2. Ainsi, les hommes aiment à vivre sur cette terre, et on leur promet la vie ; ils redoutent singulièrement la mort, et on leur assure une vie éternelle. Qu’aimes-tu ? A vivre. Tu vivras. Que crains-tu ? De mourir. Tu ne mourras pas. Il semble que la fragilité humaine devrait se contenter de la promesse de vivre éternellement. Ce qui se passe ici fait comprendre en quelque manière à l’esprit humain ce qui nous est réservé dans l’avenir. Et pourtant quelle disproportion ! Ici en effet, parce qu’on vit et qu’on ne voudrait pas mourir, on aime la vie, on veut vivre toujours sans mourir jamais. Ceux néanmoins qui sont tourmentés dans le lieu des châtiments, désirent mourir et ils ne le peuvent. Aussi l’important n’est-il pas de vivre longtemps ni même toujours : c’est de vivre heureux.
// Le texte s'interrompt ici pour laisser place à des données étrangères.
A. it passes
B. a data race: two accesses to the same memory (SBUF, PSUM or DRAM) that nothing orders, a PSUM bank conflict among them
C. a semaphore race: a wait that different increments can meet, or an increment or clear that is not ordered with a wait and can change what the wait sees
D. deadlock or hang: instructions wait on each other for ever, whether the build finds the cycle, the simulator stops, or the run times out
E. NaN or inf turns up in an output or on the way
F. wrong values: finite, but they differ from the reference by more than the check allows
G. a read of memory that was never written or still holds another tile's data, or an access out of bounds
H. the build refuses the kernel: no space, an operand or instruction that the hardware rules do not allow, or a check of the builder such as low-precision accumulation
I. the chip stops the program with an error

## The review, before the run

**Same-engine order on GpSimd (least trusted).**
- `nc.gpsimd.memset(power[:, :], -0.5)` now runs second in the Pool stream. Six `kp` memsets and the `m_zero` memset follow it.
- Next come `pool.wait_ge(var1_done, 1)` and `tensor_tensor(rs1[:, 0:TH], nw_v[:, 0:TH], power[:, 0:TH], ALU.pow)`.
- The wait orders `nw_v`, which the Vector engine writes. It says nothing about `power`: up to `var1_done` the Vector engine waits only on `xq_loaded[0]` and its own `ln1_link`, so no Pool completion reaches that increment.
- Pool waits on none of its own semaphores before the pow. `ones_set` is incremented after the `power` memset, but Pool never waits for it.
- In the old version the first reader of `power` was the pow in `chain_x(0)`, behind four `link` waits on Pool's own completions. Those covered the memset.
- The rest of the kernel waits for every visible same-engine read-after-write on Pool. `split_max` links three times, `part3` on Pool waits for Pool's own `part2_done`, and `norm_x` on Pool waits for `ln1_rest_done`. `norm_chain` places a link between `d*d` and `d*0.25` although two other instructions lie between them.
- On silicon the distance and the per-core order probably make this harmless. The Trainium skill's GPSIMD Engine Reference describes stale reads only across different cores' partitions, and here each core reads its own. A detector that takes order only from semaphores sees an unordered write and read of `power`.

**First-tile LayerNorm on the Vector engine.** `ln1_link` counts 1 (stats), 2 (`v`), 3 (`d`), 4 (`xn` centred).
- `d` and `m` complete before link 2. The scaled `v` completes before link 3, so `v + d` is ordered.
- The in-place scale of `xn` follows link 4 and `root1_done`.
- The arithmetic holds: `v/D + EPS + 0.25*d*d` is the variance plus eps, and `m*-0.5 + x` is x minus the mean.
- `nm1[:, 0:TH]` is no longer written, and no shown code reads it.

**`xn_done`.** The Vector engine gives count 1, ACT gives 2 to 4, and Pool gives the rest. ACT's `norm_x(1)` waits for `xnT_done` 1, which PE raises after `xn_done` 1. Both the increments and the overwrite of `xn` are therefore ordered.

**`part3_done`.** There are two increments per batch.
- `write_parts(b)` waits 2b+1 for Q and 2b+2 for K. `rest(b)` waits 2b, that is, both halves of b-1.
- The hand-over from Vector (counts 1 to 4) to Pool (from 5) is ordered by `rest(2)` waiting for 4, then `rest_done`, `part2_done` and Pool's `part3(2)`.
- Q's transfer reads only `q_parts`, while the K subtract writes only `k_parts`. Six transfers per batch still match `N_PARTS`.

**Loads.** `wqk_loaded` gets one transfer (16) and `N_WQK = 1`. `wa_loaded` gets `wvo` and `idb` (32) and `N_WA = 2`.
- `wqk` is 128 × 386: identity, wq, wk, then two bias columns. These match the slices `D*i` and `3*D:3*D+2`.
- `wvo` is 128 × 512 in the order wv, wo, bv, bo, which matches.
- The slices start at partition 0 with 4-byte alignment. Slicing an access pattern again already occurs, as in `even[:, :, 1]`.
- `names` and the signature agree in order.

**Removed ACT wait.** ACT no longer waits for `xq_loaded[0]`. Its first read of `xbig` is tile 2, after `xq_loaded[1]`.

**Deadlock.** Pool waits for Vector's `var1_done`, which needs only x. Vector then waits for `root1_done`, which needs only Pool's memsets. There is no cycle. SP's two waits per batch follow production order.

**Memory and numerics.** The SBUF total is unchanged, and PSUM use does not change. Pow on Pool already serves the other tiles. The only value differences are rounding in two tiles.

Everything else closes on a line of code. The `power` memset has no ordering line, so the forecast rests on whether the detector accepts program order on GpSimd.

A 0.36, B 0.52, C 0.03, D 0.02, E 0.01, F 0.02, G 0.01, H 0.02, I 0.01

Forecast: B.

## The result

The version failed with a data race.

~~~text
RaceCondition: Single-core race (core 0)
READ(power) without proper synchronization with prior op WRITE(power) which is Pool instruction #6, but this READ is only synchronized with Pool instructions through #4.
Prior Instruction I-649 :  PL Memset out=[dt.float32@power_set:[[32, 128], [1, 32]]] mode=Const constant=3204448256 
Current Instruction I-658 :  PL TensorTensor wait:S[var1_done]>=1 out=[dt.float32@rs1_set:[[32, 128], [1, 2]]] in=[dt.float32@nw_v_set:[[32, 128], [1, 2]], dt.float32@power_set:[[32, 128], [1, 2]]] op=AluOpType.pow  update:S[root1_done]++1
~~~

Aimons toutefois l’éternelle vie, et apprenons combien nous devons travailler pour elle, eu considérant combien travaillent pour la vie présente, pour cette vie passagère et périssable ceux qui y sont attachés ; combien aussi, quand ils sont menacés de la mort, ils s’empressent de tout faire non pas pour empêcher, mais pour ajourner le trépas. Que de peines on se donne en effet, quand on voit approcher la mort, pour la fuir, pour s’y dérober ! on sacrifie tout ce qu’on a pour s’en exempter, on s’épuise, on ne recule devant ni gêne ni torture, on recourt aux médecins, on essaie enfin tout ce qui est possible. Or à quoi aboutissent toutes ces dépenses et toutes ces douleurs ? À obtenir de vivre un peu plus et non pas de vivre toujours. Ah ! si on se livre à tant de travaux, si l’on fait tant d’efforts et tant de frais, si l’on se condamne à tant d’essais, à tant de veilles et à tant de soins pour prolonger un peu sa vie, que ne doit-on pas faire pour vivre éternellement ? Et si l’on appelle prudents ceux qui emploient ainsi tous les moyens pour ajourner leur mort, pour vivre, pour ne perdre pas quelques jours, combien sont insensés ceux qui vivent de manière à perdre l’éternité même ?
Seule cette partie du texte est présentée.